Top of LISTED RECORDS
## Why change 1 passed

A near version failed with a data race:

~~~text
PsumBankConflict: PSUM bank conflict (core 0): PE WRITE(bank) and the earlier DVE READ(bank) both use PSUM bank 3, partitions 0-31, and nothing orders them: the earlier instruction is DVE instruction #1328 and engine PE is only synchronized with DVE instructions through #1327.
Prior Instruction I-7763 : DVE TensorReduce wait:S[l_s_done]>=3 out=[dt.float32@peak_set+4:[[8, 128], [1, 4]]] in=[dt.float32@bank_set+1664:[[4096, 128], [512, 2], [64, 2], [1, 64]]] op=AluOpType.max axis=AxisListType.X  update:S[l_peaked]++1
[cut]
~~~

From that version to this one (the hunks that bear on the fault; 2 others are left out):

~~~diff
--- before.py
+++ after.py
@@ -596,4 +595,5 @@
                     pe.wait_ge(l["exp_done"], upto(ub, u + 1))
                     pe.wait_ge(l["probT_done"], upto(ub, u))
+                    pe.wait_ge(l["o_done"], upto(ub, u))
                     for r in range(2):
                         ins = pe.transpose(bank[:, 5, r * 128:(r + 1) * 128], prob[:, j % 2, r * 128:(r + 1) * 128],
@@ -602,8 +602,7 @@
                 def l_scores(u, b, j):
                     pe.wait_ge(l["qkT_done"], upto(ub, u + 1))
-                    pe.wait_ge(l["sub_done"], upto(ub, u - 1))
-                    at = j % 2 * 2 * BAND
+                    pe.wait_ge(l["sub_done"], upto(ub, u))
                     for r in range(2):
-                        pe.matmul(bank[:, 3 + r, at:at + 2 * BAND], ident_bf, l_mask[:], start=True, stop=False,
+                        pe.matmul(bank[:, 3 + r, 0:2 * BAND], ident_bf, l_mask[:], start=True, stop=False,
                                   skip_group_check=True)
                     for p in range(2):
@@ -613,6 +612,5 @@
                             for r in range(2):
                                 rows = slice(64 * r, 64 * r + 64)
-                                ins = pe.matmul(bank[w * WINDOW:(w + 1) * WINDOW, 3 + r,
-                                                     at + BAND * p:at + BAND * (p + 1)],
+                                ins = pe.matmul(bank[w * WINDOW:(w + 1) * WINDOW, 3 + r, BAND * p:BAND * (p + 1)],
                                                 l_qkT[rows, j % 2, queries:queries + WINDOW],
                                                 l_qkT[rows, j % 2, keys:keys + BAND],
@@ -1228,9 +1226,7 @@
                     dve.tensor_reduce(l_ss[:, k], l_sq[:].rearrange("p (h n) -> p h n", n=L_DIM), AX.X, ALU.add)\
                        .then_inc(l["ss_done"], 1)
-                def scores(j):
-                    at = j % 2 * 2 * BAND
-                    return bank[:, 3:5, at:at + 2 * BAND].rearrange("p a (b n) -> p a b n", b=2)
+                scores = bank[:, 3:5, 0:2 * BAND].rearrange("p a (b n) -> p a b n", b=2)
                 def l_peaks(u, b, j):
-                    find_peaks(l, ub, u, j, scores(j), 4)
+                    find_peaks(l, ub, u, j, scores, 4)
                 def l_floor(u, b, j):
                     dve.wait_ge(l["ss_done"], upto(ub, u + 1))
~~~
Bottom of LISTED RECORDS
Top of LISTED RECORDS
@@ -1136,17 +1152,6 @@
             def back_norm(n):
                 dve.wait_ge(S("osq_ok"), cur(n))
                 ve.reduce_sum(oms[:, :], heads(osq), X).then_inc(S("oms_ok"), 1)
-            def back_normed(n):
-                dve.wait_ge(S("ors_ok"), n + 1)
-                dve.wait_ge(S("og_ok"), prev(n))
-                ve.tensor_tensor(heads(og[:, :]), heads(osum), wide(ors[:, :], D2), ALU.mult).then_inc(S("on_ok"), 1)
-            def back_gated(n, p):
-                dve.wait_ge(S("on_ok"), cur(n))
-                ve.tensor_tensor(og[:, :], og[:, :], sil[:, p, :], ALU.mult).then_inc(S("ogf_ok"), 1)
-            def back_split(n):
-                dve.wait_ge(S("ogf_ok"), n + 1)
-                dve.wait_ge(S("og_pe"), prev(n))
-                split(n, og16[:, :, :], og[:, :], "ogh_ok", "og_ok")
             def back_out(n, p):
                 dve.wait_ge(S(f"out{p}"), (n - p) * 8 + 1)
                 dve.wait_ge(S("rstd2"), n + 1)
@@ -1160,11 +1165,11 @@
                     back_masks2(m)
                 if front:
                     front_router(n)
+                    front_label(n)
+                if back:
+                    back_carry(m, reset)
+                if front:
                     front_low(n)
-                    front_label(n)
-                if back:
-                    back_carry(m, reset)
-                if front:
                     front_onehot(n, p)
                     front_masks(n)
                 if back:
Bottom of LISTED RECORDS
> DESCRIPTION OF THE TASK:
Answer with a single number: the count of lines above that contain the string "reset".

> COMPLETED EXERCISE:
2